The findings are “consistent with there being at least two introductions of SARS-CoV-2 into the human population”, says David Robertson, a virologist at the University of Glasgow, UK.
Lineages A and B are defined by two key nucleotide differences. But some of the earliest genomes have a combination of these differences. Researchers previously thought that these genomes could be those of viruses at intermediate stages of evolution linking the two lineages.
But the researchers behind the latest analysis looked at them in detail and noticed some problems.
They analysed 1,716 SARS-CoV-2 genomes in a popular online genome repository called GISAID that were collected before 28 February 2020, and identified 38 such ‘intermediate’ genomes.
But when they looked at the sequences more closely, they found that many of these also contained mutations in other regions of their genomes. And they say that these mutations are definitively associated with either lineage A or lineage B — which discredits the idea that the corresponding viral genomes date to an intermediate stage of evolution between the two lineages.
The authors suggest that a laboratory or computer error probably occurred in sequencing one of the two mutations in these ‘intermediate’ genomes. “The more we dug, the more it looked like, maybe we can’t trust any of the ‘transitional’ genomes,” says study co-author Michael Worobey, an evolutionary biologist at the University of Arizona in Tucson.

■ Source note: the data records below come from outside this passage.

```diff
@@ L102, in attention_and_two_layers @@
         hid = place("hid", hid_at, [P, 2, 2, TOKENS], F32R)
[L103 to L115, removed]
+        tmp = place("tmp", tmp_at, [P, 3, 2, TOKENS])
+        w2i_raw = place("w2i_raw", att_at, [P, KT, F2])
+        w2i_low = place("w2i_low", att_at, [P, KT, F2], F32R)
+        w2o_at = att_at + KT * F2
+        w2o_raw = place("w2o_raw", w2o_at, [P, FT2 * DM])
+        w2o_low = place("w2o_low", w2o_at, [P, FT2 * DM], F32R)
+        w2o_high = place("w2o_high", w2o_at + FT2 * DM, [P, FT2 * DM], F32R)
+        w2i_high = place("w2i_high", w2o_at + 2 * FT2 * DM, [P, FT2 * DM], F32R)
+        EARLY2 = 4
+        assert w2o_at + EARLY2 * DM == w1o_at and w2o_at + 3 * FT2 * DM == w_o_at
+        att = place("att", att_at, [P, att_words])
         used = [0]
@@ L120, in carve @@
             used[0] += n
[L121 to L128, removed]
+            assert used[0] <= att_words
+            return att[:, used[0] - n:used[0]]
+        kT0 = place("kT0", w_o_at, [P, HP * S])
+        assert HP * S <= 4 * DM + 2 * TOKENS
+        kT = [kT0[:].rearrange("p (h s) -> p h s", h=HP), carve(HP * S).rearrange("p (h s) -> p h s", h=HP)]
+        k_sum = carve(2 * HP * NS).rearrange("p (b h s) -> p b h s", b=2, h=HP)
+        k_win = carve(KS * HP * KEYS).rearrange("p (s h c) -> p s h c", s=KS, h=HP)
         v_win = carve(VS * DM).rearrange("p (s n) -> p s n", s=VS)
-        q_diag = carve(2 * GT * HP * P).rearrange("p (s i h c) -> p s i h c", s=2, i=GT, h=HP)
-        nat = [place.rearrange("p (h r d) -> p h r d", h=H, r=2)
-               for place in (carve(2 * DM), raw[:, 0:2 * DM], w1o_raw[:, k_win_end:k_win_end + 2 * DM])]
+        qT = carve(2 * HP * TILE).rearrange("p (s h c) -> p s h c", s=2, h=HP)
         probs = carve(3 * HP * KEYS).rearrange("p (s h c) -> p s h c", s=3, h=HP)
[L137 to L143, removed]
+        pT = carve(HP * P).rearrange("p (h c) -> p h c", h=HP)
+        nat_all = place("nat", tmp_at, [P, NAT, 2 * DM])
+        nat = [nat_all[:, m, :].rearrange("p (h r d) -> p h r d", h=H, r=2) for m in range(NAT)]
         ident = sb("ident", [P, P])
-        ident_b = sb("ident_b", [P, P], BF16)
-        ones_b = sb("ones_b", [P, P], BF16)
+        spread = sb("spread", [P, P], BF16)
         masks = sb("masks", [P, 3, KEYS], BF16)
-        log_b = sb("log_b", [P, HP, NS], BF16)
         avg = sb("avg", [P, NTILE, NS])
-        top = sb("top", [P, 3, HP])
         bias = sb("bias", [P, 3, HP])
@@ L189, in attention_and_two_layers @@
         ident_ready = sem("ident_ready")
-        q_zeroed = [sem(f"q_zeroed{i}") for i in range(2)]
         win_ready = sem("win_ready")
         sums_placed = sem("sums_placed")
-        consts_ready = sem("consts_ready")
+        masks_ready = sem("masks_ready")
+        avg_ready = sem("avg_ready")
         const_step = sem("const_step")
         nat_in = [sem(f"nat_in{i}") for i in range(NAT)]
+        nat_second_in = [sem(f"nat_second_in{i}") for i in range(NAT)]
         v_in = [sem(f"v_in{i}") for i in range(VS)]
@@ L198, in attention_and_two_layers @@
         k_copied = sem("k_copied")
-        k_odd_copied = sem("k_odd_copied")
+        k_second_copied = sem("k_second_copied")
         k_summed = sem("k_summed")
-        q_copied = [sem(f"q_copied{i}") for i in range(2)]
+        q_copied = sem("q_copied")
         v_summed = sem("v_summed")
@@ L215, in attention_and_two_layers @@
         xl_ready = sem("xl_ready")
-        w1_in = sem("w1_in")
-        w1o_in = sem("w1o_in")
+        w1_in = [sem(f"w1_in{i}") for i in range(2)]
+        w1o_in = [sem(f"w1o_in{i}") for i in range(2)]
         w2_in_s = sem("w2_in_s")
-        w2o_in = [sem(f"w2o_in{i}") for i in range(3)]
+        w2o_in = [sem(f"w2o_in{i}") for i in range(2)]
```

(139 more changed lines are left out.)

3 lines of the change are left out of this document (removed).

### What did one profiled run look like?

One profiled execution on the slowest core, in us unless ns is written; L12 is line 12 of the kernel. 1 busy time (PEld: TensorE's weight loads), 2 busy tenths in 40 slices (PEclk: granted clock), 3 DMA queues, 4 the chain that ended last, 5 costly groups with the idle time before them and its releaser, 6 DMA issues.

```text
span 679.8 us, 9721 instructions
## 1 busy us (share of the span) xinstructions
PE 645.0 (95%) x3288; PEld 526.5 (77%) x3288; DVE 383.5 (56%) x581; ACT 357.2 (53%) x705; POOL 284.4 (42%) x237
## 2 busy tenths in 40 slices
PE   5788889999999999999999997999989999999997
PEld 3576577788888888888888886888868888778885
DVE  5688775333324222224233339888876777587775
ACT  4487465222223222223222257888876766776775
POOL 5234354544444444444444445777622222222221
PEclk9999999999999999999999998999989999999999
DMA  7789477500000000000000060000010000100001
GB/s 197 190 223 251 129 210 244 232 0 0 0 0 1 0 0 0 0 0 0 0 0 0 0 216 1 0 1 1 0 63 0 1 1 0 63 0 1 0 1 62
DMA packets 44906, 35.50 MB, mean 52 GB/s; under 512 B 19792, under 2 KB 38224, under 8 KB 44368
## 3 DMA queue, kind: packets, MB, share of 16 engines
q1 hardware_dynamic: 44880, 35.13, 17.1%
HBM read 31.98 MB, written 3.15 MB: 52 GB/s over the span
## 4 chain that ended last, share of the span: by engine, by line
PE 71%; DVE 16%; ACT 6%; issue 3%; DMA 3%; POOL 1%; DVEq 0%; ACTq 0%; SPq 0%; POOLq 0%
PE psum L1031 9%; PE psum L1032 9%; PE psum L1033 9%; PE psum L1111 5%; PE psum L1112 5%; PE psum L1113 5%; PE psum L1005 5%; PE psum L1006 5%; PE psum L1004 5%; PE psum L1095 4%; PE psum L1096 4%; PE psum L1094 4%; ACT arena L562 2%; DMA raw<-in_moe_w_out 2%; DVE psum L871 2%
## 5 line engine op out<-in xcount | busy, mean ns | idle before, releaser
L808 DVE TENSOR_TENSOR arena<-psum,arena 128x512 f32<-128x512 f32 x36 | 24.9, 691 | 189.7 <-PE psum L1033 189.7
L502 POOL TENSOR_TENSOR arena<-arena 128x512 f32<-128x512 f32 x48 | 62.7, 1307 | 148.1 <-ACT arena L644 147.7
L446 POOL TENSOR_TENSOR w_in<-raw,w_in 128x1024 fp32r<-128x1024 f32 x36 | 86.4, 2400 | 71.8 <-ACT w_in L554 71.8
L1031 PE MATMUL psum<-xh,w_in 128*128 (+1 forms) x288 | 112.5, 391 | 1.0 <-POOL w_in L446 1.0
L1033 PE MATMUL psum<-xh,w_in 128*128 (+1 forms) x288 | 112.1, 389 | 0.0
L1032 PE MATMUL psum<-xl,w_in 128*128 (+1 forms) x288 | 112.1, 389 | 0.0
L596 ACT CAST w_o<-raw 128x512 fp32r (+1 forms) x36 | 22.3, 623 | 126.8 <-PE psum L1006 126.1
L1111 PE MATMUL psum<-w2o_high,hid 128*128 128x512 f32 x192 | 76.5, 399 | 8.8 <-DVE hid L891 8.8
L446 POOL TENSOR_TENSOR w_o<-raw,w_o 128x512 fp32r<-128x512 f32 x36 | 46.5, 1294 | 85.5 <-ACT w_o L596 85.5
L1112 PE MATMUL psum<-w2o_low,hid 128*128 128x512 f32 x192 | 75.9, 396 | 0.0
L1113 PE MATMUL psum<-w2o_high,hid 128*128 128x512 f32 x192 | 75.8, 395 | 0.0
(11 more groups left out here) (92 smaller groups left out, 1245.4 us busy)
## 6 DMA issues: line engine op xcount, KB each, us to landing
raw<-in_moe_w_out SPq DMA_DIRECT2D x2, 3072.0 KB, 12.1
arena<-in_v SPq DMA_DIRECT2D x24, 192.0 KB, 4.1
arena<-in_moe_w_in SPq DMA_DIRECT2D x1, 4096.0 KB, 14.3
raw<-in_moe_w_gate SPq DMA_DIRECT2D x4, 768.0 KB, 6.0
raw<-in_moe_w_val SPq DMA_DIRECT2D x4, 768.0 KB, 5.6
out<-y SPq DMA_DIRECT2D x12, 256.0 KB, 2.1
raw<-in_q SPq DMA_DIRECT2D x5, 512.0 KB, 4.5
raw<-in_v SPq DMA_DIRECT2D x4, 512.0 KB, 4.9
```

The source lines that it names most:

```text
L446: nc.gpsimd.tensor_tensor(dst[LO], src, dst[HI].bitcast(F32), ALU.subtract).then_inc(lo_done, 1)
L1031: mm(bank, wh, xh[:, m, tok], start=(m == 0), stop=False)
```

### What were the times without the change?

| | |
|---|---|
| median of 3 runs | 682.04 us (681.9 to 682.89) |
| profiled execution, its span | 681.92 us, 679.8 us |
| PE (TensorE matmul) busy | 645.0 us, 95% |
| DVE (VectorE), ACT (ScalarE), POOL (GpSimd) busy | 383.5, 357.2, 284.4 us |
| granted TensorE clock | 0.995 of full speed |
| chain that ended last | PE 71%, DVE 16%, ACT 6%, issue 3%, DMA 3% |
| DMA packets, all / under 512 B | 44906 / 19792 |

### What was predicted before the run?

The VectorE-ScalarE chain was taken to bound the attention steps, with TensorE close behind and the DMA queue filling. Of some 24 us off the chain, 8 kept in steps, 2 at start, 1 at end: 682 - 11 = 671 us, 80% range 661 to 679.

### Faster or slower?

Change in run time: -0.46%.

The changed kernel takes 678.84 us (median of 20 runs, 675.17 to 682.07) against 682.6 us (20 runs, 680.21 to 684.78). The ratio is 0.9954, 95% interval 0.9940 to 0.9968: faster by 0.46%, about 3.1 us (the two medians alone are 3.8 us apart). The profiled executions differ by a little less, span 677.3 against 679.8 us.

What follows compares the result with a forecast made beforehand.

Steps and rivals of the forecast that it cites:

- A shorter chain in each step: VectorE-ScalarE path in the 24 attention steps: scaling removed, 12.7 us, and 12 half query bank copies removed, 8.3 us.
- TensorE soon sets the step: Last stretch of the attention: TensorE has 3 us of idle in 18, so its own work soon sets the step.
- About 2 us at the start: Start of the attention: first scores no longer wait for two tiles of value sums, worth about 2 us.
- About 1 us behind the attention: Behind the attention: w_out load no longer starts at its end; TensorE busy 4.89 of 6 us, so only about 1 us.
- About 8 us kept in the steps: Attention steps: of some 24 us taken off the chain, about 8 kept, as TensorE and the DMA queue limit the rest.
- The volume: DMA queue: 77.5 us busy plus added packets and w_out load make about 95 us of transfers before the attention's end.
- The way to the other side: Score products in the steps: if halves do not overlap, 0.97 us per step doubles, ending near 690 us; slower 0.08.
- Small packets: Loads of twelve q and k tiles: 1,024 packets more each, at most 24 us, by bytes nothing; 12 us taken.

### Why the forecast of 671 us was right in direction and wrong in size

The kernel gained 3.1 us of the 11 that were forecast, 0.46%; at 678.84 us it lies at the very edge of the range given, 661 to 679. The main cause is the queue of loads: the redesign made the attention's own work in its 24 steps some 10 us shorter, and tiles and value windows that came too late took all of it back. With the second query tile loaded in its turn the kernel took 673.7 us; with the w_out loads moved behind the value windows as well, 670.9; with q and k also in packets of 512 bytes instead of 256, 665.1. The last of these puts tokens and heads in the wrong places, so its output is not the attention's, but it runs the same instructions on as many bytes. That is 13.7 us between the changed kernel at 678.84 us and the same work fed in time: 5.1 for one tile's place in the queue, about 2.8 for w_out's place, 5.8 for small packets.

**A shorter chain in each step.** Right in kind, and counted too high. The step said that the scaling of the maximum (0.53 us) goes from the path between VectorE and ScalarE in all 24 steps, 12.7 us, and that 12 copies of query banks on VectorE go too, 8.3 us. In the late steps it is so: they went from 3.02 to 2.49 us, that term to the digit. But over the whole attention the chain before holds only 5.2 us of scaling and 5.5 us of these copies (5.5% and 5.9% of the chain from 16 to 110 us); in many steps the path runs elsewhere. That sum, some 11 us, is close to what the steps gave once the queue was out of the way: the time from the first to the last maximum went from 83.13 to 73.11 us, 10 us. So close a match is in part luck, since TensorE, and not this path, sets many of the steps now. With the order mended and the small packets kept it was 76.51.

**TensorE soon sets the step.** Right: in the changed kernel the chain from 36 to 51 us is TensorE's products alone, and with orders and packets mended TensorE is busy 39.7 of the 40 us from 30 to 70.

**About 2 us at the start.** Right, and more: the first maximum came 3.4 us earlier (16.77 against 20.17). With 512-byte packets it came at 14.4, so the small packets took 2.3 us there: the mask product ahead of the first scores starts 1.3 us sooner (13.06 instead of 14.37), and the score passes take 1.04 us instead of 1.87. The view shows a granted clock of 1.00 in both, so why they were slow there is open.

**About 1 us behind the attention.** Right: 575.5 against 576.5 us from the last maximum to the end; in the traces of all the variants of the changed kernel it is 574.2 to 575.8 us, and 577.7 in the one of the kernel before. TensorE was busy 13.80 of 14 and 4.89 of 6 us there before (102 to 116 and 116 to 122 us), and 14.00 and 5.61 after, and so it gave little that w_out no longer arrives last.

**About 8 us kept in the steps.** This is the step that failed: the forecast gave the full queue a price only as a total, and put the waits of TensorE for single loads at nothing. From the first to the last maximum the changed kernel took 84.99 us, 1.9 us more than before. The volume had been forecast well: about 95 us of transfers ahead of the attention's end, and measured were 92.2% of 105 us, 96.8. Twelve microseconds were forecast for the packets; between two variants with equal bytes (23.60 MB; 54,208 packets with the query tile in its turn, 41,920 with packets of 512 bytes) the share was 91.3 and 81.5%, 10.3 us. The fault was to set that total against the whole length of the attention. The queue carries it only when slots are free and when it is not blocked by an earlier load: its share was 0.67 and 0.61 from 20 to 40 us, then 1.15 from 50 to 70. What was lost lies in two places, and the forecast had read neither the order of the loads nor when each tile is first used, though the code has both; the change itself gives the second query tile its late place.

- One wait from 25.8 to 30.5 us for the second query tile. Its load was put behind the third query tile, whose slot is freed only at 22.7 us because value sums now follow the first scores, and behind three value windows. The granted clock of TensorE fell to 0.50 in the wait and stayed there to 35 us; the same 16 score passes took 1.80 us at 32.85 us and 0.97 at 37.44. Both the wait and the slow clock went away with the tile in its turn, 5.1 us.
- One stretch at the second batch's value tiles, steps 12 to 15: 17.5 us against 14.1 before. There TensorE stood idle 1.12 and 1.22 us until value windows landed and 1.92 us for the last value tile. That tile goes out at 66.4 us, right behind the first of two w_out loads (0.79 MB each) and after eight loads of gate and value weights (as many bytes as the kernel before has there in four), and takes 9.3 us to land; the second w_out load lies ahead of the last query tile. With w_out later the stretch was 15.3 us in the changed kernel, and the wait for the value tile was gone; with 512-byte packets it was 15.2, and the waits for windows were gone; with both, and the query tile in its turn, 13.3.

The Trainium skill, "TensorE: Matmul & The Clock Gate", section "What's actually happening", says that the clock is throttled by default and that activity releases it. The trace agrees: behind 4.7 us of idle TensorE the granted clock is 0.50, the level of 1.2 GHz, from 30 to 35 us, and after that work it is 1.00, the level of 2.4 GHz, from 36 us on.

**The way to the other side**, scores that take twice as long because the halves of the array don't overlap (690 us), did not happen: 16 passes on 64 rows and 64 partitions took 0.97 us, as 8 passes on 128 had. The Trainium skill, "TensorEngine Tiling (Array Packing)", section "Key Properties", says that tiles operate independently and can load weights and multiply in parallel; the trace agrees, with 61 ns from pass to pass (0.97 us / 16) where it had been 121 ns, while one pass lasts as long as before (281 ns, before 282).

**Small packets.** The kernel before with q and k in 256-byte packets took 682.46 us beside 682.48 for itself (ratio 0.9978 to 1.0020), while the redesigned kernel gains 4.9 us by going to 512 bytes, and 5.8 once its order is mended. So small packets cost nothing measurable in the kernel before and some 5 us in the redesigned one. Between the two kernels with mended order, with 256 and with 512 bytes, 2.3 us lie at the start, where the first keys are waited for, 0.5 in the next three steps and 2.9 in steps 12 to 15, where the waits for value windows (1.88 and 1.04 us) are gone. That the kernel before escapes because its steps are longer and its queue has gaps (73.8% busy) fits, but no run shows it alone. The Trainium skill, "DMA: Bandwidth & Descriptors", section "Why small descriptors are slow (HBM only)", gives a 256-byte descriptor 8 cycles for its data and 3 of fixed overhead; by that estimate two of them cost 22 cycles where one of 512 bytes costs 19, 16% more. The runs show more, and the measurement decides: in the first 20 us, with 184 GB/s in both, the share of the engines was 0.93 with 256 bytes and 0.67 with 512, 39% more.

Such sequencing errors are not unusual, say researchers. Software can sometimes fill in gaps in the raw data with incorrect sequences, and viral samples can become contaminated, notes Richard Neher, a computational biologist at the University of Basel in Switzerland. “Such mishaps are not surprising,” he says. “Especially early in the pandemic, when protocols weren’t very established and people tried to generate data as fast as they could.”
Several researchers who sequenced samples included in the study told Nature it is unlikely that their sequences include errors in the two key nucleotides.

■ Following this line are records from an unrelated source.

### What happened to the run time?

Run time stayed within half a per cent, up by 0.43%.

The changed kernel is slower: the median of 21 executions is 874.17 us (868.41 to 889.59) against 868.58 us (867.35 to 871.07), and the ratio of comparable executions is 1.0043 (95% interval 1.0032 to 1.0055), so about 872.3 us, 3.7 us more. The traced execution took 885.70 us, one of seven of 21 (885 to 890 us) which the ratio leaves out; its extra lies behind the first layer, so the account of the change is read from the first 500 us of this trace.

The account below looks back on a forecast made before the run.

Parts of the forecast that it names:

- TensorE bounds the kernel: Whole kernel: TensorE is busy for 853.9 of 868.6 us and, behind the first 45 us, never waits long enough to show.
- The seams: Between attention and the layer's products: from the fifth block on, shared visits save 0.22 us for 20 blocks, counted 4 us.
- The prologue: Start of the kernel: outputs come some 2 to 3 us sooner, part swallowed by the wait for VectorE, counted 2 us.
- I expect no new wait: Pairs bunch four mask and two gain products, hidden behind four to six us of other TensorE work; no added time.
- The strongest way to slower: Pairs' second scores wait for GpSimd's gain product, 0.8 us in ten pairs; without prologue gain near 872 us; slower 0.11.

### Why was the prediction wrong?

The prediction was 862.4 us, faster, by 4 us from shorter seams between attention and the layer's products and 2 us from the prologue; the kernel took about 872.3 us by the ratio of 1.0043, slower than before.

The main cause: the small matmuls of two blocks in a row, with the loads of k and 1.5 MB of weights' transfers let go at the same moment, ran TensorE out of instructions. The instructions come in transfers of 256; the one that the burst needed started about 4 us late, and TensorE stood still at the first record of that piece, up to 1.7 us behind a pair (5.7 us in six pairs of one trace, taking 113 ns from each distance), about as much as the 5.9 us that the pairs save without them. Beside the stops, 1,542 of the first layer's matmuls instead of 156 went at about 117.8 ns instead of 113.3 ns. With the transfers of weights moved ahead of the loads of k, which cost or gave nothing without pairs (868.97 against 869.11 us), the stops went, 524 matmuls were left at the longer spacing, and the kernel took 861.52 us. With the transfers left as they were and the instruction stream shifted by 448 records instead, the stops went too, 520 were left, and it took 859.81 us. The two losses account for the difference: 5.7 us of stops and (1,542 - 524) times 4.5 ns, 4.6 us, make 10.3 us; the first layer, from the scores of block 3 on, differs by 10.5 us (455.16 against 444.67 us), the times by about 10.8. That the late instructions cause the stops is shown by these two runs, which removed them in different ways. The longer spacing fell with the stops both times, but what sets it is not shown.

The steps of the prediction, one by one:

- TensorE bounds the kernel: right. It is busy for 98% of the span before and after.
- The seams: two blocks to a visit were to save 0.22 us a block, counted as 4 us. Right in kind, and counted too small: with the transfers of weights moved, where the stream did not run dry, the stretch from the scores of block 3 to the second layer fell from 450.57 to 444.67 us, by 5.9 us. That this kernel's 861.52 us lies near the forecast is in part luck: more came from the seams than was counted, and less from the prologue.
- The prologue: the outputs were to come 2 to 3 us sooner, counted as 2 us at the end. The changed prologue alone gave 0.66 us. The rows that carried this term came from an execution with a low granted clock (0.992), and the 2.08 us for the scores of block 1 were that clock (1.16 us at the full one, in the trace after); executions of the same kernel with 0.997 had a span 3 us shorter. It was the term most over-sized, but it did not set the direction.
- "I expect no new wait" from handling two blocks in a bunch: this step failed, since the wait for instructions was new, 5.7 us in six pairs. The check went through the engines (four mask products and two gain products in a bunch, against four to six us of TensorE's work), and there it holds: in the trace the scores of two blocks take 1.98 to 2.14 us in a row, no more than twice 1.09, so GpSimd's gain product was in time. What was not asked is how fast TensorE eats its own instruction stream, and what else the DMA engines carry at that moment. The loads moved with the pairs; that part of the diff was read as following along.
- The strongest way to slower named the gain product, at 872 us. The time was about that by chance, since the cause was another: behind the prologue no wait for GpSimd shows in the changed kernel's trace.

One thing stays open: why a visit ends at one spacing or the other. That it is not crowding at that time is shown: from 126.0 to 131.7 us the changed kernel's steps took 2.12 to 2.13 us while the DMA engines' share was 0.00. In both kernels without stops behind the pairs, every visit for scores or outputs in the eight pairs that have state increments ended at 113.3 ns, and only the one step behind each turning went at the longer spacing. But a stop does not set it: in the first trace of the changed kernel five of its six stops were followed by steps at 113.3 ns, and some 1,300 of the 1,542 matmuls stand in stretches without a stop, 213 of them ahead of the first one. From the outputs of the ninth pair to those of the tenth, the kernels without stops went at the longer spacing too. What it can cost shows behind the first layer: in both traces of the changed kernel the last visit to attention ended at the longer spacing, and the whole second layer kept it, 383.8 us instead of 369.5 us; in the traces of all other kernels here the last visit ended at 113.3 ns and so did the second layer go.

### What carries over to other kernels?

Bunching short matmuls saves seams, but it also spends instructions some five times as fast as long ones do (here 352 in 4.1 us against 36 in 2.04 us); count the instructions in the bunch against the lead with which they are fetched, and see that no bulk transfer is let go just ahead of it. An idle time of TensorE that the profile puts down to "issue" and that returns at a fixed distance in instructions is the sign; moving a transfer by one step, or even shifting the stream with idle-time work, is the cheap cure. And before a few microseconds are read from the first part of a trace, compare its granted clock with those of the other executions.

But the study authors counter that even if some of the genomes were sequenced correctly, other parts of the same genomes, or the locations from which the samples were collected, still clearly indicate that they belong to only one or the other lineage.
“It is very unlikely” that any of the ‘intermediate’ genomes are actually transitional genomes, says study co-author Joel Wertheim, a molecular epidemiologist at the University of California, San Diego.

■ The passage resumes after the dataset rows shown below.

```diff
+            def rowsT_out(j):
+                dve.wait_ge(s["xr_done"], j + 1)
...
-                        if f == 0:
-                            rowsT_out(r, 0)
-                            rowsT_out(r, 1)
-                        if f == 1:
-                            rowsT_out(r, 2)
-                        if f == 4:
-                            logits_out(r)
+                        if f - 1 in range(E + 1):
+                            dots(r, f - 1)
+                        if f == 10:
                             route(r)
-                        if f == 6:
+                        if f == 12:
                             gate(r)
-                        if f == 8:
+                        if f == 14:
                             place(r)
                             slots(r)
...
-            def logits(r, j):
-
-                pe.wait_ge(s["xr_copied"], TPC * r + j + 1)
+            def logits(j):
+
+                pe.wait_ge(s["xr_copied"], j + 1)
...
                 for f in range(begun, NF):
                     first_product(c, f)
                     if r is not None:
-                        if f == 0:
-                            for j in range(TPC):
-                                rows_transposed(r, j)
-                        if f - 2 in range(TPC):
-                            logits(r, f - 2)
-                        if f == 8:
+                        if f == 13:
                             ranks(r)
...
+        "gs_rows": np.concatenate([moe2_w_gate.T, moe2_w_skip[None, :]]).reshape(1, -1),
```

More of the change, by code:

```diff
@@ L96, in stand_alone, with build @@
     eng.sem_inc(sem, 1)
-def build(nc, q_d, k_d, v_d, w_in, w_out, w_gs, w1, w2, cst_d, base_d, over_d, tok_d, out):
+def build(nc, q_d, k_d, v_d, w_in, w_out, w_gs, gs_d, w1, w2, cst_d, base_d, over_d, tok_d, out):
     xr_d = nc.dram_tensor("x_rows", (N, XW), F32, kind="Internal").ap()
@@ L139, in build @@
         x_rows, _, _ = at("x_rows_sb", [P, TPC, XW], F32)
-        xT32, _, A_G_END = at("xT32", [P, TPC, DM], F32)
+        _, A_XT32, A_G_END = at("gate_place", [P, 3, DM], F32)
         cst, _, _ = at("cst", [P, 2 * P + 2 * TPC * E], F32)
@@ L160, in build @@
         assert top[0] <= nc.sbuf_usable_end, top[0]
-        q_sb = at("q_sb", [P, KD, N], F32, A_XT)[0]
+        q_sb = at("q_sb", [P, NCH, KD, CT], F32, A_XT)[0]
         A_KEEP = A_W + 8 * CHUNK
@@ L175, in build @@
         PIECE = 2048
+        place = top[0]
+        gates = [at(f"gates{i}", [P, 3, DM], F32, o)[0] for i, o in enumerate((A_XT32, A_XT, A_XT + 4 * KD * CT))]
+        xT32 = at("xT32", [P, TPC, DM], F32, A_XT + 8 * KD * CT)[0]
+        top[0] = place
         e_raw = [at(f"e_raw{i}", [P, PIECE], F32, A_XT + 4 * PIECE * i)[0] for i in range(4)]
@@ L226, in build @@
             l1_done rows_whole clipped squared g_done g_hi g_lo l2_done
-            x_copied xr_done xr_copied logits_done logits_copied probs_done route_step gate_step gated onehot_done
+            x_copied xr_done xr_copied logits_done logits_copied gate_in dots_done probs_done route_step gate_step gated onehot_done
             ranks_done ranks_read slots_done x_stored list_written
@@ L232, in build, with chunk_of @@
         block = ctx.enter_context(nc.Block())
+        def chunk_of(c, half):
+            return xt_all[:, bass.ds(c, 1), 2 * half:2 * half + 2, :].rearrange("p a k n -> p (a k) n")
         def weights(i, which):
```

Xiaowei Jiang, an evolutionary biologist at Xi’an Jiaotong–Liverpool University in Suzhou, China, says that the team behind the study must verify the findings by getting “the original raw sequencing data for as many genomes as possible”.
If the virus did jump between animals and people on several occasions, the fact that lineages A and B are linked to people who visited different markets in Wuhan suggests that multiple individual animals, of one or more species, that were carrying a progenitor of SARS-CoV-2 could have been transported across Wuhan, infecting people in at least two locations.
A study published in June1 found that live animals susceptible to SARS-CoV-2, such as raccoon dogs and mink, were sold in numerous markets in Wuhan. Previous studies2 of the virus that caused severe acute respiratory syndrome (SARS) have concluded that it, too, probably jumped multiple times from animals to people.
The latest study, if verified, would mean that the scenario of a researcher accidentally being infected in a lab, and then spreading the virus to the population at large, would have had to happen twice, says Garry. It’s much more likely that the pandemic had its origins in the wildlife trade, he says.
To gather more evidence, the team behind the latest analysis now plans to run computer simulations to test how well multiple spillovers would fit with the diversity of known SARS-CoV-2 genomes.